Both George and Andy hail from a traditional fashion background. George worked in Milan and Paris for ten years, for a myriad of brands from CoSTUME NATIONAL to Cerruti and more. He had actually initially begun his career in tech, but quickly hated it. “So I packed my bags up, sold my car for tuition and moved to New York City,” he tells me. He went to Parsons before going on to spend a decade in the traditional fashion industry. After returning to NYC last year, George began CULT&RAIN as the culmination of brewing frustrations with the old guard of fashion.
“He and I built CULT&RAIN from ground zero,” George references Andy to me as he joins our zoom call. Andy boasts an incredibly impressive career as well, having worked for brands from Margiela to 7 For All Mankind, just to name a few. “Now, we’re trying to make history with CULT&RAIN,” George tells me.
George and Andy both tell me about how their careers informed an overall frustration with the mechanics and bureaucracy of traditional fashion. From the outdated calendar system to the department store pipeline, I’ve heard many of their qualms repeated by others in contemporary fashion. "My last season in Paris, I was just like, ‘Man what am I doing? Why am I designing another collection for runway as if we don’t have enough clothes out there?’”

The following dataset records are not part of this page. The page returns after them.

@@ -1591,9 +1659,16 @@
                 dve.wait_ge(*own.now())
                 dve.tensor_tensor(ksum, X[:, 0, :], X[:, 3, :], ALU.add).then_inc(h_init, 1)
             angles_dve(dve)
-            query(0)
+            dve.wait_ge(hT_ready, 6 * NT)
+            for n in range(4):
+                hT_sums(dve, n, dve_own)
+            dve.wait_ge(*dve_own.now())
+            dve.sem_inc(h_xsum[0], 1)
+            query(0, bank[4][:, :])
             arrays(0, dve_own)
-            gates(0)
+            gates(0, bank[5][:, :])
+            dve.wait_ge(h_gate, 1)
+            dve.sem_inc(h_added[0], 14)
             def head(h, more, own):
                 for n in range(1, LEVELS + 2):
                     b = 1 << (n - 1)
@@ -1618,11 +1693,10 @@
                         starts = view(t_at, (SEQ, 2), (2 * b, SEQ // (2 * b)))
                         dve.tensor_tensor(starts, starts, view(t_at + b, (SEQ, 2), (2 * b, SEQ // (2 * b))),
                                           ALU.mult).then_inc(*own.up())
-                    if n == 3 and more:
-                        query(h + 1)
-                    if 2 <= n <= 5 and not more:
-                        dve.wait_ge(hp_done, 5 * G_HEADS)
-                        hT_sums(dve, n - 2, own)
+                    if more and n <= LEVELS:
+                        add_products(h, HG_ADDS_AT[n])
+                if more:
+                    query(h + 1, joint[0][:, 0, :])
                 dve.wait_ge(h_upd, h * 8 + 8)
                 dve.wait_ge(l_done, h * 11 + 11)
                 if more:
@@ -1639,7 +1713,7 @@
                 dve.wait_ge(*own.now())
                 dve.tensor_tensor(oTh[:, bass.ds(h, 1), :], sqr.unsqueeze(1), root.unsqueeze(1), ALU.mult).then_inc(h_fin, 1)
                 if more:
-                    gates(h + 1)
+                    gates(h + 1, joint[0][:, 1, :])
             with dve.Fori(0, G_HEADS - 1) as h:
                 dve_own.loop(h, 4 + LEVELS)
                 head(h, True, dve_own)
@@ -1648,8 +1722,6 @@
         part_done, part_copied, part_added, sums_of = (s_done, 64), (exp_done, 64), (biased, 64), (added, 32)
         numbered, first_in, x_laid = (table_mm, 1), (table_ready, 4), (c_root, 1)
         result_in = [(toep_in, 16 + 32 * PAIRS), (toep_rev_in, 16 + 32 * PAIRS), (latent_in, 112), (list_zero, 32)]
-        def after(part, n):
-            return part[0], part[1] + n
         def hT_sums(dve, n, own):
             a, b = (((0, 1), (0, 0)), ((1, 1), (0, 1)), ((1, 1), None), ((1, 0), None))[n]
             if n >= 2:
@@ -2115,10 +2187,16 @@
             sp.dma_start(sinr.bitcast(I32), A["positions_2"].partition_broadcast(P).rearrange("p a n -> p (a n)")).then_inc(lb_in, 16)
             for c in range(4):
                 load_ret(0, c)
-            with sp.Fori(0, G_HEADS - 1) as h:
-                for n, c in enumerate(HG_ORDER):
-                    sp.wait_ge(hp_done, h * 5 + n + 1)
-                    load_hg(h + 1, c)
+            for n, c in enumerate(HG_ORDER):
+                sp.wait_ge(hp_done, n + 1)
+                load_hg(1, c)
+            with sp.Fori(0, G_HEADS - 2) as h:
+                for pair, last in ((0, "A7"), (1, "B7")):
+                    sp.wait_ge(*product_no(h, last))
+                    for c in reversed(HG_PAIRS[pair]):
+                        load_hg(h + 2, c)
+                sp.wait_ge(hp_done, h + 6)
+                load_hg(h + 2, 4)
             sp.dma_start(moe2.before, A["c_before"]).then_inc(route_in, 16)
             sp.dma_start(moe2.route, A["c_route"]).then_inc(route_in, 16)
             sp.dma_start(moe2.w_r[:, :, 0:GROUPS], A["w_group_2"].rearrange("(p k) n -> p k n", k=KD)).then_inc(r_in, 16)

“It was built out of frustration,” George tells me. Burned out from designing clothing and a lifelong sneakerhead, George initially wanted to produce sneakers. When he had moved back to NYC, his wife made him sell some of sneaker collection (much to his dismay). StockX disappointingly told him some of his coveted pieces were fake. As someone pretty well equipped to verify authenticity on his own, this moment sparked an idea for a way to truly validate authenticity.
The initial idea for CULT&RAIN was to create a line of luxury sneakers, produced in Italy, each with an NFC chip inside tied to the blockchain for ownership authentication. The chips aren’t in this first run of shoes (it’s difficult to explain and integrate the kind of technology to Italian factories that have been producing luxury goods the same way for decades), but that initial concept is what led to C&R’s genesis sneaker drop.
So when NFTs began booming last year, George saw the craze as an opportunity to crowd source funds to eventually build the sneaker model. “I wanted to do ultra luxury, ultra niche, ultra scarcity. The Supreme model, on steroids,” he chuckles to me. So they created the first collection and sold 1,406 sneaker NFTs at .5 ETH each, giving C&R the initial capital needed to start building the rest of George’s ideas.
"If RTFKT is Supreme, we want to be like Balenciaga,” George tells me as he shows me the incredible physical prototype of their first sneaker. "I spend half my time on product," he goes on, adding: "Creating sneakers from 0 is impossible basically." Their original collection sold to customers in 41 countries. Couple that with the numerous supply chain issues going on right now, and the shipment of the physical shoes has been delayed a bit.